No documento, o juiz informou que foi preparada uma sala reservada para o início do cumprimento da pena do ex-presidente, "em razão da dignidade do cargo ocupado".

Segundo Moro, é uma espécie de sala de Estado Maior, na própria superintendência da Polícia Federal, "na qual o ex-presidente ficará separado dos demais presos, sem qualquer risco para a integridade moral ou física".

Defesa

O advogado José Roberto Batochio, que defende o ex-presidente Lula, disse que a decisão do TRF-4 (Tribunal Regional Federal da 4ª Região) autorizando a prisão é ilegal porque há recursos a serem discutidos nessa própria corte.

"O problema (dessa decisão) é que o processo não acabou no TRF-4. Ainda cabe recurso. Essa volúpia de prender revela a arbitrariedade sem fim. Os falcões estão expondo as garras", disse à reportagem logo após saber que o juiz federal Sergio Moro havia determinado que o Lula se apresente à Polícia Federal.

Batochio não quis comentar se o ex-presidente iria se apresentar à PF. Segundo ele, a decisão de prender só tem legitimidade após o fim do julgamento. "Enquanto não se esgotarem todos os recursos no próprio TRF, o julgamento não acabou".

Lula vai para casa

O ex-presidente Luiz Inácio Lula da Silva saiu às 18h33 da sede de seu instituto, em São Paulo. De acordo com assessoria de imprensa, o destino seria São Bernardo do Campo.

Ele estava no local desde a manhã, e recebeu aliados políticos e advogados. Após a ordem do juiz Sérgio Moro, o senador Lindbergh Farias (PT-RJ) classificou a decisão como "escândalo" e "absurdo", citando que ainda havia prazo para a defesa entrar no TRF-4 com embargo dos embargos até a próxima terça-feira.

Outras prisões

Além do despacho para prender Lula, Moro determinou também o cumprimento da pena de José Adelmário Pinheiro Filho, o Léo Pinheiro, da OAS, e Agenor Franklin Magalhães Medeiros, ex-executivo da construtora.

Os dois, condenados com o petista no caso do tríplex, já estão presos na carceragem da PF em Curitiba.

"Restam condenados ao cumprimento de penas privativas de liberdade aos réus José Adelmário Pinheiro Filho, Agenor Franklin Magalhães Medeiros e Luiz Inácio Lula da Silva", diz o comunicado, assinado pelos juízes Nivaldo Brunoni (substituto do relator João Pedro Gebran Neto) e Leandro Paulsen.

No texto do ofício, o TRF-4 explica que, como o julgamento dos embargos apresentados por Lula no último dia 26 não modificou a condenação do petista, o cumprimento de pena deve ser iniciado.
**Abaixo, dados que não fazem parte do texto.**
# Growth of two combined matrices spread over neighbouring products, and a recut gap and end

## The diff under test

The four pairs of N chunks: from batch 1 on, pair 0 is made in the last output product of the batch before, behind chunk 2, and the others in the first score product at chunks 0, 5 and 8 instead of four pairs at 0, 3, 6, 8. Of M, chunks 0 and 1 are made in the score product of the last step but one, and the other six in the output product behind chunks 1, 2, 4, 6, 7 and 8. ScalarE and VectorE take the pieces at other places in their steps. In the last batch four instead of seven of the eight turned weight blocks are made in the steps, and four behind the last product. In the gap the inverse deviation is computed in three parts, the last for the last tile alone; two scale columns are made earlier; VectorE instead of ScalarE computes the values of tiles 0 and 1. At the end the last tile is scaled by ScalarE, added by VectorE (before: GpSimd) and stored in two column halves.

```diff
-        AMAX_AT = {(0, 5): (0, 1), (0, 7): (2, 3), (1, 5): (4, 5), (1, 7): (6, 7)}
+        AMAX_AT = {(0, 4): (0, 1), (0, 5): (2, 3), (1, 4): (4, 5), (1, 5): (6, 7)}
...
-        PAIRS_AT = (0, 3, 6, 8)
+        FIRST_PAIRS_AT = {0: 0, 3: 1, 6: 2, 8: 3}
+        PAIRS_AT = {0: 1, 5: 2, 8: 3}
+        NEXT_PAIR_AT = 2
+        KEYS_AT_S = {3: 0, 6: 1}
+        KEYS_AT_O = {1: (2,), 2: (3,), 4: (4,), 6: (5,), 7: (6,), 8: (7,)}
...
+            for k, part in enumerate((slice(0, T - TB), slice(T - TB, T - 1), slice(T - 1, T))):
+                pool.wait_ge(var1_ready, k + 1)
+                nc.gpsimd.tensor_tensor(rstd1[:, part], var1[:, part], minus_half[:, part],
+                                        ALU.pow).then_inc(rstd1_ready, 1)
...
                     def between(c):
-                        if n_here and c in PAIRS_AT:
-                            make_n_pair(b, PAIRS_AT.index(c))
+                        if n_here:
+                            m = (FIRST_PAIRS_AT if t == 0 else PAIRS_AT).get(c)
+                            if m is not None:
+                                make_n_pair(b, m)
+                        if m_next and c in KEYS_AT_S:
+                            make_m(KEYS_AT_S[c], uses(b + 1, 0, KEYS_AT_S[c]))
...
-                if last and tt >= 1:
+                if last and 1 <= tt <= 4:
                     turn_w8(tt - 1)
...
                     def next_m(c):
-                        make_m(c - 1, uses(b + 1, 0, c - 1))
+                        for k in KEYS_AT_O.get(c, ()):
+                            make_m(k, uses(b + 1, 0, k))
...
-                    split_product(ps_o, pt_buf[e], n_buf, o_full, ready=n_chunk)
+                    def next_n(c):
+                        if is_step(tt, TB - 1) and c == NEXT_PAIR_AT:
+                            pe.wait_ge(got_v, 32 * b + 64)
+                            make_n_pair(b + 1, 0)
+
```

"Desse modo e considerando o exaurimento dessa instância recursal - forte no descabimento de embargos infringentes de acórdão unânime -, deve ser dado cumprimento à determinação de execução da pena, devidamente fundamentada e decidida nos itens 7 e 9.22 do voto condutor do Desembargador Relator da apelação, 10 do voto do Desembargador Revisor e 7 do voto do Desembargador Vogal", informa o comunicado.
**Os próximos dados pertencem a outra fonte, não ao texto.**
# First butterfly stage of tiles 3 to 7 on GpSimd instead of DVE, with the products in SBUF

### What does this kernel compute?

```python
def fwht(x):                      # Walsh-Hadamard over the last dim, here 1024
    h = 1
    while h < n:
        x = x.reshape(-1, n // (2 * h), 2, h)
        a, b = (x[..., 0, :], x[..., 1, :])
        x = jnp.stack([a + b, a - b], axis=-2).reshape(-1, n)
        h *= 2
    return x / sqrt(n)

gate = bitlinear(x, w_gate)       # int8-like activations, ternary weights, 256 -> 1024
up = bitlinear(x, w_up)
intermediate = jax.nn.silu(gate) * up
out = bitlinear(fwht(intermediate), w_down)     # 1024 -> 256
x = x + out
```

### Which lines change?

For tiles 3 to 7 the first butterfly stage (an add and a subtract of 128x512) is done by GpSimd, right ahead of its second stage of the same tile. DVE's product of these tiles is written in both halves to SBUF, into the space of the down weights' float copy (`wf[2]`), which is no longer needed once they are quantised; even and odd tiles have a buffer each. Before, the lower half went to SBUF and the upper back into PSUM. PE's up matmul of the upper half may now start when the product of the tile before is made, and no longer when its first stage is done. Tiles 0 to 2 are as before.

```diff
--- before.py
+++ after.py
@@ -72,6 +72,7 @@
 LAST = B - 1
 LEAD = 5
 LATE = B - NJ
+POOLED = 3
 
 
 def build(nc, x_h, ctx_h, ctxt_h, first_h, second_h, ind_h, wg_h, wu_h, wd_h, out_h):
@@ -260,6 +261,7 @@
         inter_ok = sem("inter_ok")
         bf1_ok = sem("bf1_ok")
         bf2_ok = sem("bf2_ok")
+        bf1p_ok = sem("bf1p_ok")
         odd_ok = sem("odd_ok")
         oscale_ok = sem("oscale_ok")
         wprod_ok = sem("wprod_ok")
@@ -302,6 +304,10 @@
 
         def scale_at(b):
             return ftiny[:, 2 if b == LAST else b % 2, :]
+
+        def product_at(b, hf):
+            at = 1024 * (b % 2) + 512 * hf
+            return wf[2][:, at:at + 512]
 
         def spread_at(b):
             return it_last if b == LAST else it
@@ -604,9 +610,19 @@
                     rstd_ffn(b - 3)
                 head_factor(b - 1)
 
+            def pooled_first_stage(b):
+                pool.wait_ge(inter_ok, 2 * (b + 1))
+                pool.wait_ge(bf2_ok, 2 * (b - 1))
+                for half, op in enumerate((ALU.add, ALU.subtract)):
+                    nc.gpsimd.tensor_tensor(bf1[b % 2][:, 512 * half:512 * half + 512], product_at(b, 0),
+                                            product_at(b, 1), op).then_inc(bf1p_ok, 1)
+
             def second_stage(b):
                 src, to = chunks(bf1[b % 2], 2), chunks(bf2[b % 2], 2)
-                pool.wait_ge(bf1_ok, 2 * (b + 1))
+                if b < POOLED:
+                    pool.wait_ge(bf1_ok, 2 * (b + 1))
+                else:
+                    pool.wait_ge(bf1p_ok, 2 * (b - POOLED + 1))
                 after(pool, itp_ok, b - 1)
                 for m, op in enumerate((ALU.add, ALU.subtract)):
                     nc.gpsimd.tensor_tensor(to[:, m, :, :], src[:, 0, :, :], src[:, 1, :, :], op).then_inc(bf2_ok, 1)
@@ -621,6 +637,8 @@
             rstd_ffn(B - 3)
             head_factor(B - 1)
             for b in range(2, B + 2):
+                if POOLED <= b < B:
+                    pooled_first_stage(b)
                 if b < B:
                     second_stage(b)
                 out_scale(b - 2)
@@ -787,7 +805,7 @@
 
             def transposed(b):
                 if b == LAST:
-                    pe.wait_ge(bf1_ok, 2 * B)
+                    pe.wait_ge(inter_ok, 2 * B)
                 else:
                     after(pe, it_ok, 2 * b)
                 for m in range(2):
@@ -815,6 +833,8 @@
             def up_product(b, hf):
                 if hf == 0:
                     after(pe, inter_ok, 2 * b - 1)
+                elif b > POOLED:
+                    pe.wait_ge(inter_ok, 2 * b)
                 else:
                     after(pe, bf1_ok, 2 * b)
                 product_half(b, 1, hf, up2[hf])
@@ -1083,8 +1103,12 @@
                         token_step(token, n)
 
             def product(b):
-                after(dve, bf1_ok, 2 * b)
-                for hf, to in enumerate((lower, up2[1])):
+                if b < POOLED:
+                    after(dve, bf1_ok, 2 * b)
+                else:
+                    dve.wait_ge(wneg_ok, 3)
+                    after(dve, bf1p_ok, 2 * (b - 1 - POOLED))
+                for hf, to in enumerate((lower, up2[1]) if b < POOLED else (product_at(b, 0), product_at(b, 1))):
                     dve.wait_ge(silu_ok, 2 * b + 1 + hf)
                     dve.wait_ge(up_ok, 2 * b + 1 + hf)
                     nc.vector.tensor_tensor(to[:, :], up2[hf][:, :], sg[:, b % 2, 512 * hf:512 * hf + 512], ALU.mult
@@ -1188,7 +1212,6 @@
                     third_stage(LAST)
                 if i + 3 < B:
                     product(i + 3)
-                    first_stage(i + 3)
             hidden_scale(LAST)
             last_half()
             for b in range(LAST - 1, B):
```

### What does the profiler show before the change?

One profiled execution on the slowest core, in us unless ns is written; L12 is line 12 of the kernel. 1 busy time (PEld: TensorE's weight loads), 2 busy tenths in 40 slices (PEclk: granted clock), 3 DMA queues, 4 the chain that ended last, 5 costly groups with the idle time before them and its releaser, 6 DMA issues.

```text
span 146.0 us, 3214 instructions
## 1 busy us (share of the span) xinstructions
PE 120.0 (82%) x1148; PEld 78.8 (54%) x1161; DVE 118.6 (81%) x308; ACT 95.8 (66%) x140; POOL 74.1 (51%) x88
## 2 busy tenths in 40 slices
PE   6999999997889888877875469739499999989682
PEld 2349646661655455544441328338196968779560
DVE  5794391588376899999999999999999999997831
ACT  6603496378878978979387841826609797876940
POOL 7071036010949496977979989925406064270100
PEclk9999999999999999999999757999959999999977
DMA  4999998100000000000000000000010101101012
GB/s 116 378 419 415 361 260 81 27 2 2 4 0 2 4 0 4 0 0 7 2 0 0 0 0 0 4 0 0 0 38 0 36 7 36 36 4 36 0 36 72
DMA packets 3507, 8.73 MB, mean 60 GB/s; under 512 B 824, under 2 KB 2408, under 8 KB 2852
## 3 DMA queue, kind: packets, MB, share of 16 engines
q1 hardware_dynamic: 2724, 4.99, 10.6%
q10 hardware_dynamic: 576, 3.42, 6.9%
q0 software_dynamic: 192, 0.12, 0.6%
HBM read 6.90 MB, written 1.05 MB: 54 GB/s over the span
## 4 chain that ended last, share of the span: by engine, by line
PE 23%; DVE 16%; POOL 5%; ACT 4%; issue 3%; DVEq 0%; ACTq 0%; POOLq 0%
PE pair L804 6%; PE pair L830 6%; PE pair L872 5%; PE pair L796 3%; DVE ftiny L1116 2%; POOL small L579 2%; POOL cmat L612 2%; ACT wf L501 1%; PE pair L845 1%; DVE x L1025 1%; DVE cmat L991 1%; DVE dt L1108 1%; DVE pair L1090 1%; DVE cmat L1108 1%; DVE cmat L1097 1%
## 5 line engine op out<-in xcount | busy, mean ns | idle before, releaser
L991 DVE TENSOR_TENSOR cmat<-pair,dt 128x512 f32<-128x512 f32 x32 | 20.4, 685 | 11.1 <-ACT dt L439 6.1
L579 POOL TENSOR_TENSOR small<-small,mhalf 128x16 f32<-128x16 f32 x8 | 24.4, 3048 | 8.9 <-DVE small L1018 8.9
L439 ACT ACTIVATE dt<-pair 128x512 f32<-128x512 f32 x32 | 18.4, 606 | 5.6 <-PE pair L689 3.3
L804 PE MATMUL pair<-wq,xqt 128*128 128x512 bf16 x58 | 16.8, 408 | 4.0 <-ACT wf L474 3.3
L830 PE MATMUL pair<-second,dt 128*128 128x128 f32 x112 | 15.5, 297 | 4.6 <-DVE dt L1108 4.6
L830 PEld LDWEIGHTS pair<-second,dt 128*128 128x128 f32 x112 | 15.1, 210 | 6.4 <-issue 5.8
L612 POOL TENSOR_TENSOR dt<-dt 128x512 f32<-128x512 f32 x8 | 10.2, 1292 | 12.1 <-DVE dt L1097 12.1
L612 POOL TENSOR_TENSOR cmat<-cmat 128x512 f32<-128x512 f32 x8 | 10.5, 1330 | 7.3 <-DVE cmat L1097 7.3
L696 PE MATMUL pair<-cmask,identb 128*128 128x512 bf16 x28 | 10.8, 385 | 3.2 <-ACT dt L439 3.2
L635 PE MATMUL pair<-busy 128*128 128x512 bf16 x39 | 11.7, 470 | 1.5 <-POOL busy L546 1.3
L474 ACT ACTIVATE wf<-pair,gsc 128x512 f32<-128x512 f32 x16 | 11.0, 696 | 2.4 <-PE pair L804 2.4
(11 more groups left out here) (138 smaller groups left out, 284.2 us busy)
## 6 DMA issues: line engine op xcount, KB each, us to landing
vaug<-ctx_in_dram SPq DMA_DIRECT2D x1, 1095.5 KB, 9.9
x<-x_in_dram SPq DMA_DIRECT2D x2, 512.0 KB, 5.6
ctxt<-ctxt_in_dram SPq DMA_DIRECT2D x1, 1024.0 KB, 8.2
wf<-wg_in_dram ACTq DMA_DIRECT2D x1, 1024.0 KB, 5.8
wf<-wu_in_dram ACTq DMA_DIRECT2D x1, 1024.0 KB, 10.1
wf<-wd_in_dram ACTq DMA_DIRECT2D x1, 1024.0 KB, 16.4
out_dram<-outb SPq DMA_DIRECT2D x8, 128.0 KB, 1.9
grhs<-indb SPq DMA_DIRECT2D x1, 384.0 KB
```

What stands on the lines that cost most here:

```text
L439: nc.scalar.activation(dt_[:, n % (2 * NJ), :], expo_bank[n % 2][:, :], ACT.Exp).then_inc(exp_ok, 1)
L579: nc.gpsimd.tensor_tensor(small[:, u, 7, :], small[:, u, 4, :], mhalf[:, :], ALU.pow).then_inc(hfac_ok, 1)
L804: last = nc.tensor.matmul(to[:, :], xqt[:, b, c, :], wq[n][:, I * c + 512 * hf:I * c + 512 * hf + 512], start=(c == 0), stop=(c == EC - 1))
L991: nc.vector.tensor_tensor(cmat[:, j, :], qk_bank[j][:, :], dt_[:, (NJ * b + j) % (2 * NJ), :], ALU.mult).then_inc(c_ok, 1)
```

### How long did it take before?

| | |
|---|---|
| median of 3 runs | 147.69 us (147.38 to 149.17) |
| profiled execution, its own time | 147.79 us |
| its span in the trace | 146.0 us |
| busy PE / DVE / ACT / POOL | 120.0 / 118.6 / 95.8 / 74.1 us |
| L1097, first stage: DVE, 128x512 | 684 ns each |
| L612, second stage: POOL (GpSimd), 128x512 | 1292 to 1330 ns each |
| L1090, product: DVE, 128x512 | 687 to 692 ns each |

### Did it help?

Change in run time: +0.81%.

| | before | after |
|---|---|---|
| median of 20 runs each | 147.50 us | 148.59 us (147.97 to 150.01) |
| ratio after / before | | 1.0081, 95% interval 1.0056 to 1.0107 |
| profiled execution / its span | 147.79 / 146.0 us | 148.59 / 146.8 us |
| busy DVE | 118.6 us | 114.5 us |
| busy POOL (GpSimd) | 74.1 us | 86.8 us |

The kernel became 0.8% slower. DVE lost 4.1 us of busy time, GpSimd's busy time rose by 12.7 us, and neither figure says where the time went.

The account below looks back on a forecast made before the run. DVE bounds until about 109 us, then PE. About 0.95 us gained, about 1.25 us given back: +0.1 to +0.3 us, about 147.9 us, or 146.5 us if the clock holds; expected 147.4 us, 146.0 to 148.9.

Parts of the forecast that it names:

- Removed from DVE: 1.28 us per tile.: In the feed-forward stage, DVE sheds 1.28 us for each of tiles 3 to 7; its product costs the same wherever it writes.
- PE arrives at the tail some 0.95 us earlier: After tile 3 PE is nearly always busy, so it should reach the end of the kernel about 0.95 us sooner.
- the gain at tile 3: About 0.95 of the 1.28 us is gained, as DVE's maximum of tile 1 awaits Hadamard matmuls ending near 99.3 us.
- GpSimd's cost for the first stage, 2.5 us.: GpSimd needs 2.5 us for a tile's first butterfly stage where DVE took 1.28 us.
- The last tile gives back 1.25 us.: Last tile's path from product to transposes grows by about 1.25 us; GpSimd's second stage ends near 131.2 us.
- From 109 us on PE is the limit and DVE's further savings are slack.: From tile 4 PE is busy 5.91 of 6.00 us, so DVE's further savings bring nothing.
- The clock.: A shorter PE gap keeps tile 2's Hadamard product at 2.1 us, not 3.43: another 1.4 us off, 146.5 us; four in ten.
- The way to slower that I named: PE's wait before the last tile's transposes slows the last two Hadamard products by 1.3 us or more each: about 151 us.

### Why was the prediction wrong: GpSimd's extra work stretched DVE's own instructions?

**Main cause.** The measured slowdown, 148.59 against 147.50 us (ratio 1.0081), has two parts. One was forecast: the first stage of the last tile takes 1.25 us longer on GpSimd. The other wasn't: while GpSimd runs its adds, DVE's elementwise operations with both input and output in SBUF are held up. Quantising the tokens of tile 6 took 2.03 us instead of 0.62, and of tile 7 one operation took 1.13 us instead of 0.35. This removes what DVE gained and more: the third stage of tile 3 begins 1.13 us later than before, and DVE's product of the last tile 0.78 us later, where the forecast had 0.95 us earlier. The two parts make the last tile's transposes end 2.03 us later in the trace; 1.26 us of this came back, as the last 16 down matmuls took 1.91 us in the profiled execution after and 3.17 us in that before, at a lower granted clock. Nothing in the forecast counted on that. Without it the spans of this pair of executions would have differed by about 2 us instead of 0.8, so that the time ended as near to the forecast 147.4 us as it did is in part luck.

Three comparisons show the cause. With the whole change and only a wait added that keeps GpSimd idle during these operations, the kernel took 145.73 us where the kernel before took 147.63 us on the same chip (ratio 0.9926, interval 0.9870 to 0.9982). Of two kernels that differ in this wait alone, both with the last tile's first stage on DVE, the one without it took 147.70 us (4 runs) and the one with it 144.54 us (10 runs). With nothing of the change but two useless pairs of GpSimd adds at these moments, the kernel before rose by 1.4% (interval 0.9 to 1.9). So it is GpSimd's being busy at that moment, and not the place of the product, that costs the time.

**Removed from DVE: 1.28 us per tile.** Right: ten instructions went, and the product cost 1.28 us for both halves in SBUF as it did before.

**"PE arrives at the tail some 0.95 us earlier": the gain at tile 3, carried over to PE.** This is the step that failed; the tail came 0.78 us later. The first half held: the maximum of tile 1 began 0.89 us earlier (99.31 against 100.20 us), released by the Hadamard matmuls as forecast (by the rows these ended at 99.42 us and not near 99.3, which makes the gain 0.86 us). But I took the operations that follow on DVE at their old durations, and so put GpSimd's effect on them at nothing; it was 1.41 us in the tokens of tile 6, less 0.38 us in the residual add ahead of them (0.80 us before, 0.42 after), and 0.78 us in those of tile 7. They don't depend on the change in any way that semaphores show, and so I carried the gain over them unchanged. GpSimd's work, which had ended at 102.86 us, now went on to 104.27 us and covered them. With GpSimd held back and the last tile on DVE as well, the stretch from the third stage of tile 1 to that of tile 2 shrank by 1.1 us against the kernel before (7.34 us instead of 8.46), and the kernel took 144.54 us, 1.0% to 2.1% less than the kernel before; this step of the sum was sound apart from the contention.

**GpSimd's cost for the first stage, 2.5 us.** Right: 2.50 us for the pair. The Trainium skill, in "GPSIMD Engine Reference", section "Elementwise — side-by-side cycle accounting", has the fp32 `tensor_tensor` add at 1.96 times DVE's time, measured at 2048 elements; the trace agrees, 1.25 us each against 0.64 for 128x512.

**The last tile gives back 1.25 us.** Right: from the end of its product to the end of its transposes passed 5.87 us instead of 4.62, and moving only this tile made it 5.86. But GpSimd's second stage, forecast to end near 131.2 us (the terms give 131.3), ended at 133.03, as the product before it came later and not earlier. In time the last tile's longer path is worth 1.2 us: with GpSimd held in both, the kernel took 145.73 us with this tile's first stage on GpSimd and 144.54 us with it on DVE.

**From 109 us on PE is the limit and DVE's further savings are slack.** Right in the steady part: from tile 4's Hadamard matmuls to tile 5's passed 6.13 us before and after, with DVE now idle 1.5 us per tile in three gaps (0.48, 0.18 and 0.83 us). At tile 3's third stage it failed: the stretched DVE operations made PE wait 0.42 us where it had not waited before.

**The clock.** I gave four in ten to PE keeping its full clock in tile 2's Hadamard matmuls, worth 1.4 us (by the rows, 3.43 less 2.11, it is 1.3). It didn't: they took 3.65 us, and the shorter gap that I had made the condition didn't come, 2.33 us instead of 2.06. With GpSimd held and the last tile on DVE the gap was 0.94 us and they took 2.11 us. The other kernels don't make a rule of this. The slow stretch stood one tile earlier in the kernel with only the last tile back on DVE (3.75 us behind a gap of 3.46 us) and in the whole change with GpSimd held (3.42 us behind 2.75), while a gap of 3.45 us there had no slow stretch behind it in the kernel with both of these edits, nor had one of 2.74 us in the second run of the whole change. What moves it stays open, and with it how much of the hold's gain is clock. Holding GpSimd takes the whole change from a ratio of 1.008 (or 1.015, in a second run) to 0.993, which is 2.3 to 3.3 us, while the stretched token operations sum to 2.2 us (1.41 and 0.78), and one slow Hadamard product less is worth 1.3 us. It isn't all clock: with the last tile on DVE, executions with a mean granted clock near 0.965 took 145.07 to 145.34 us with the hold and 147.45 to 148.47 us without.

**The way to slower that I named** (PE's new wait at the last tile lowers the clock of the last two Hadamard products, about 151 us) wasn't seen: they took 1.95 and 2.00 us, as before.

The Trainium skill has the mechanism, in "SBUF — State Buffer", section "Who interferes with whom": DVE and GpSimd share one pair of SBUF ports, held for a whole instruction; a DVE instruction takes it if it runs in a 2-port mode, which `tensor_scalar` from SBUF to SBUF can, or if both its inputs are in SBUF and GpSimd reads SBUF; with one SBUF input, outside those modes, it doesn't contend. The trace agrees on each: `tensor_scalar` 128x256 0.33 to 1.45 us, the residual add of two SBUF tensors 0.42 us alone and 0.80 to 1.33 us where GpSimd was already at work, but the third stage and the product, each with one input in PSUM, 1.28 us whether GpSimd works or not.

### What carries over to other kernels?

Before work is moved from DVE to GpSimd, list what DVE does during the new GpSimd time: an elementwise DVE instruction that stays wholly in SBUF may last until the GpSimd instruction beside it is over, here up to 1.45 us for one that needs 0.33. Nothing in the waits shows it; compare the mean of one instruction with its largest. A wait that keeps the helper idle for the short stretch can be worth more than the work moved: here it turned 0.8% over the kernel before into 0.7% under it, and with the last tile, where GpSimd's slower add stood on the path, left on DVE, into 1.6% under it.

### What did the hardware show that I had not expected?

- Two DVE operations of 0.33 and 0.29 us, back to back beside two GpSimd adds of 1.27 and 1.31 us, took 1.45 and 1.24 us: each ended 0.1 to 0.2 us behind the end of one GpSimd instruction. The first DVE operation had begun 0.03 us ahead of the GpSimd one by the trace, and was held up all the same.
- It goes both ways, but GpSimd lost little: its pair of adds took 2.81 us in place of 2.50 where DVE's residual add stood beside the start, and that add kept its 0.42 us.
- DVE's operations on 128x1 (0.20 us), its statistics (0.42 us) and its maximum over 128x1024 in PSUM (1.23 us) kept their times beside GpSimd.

"Destaco que, contra tal determinação, foram impetrados Habeas Corpus perante o Superior Tribunal de Justiça e perante o Supremo Tribunal Federal, sendo que foram denegadas as ordens por unanimidade e por maioria, sucessivamente, não havendo qualquer óbice à adoção das providências necessárias para a execução."

A medida foi tomada após a decisão do Supremo Tribunal Federal (STF), que negou na quarta-feira (4) um habeas corpus protocolado pela defesa para mudar o entendimento firmado pela Corte em 2016, quando foi autorizada a prisão após o fim dos recursos naquela instância.

Lula foi condenado a 12 anos e um mês na ação penal do triplex do Guarujá (SP), na Operação Lava Jato.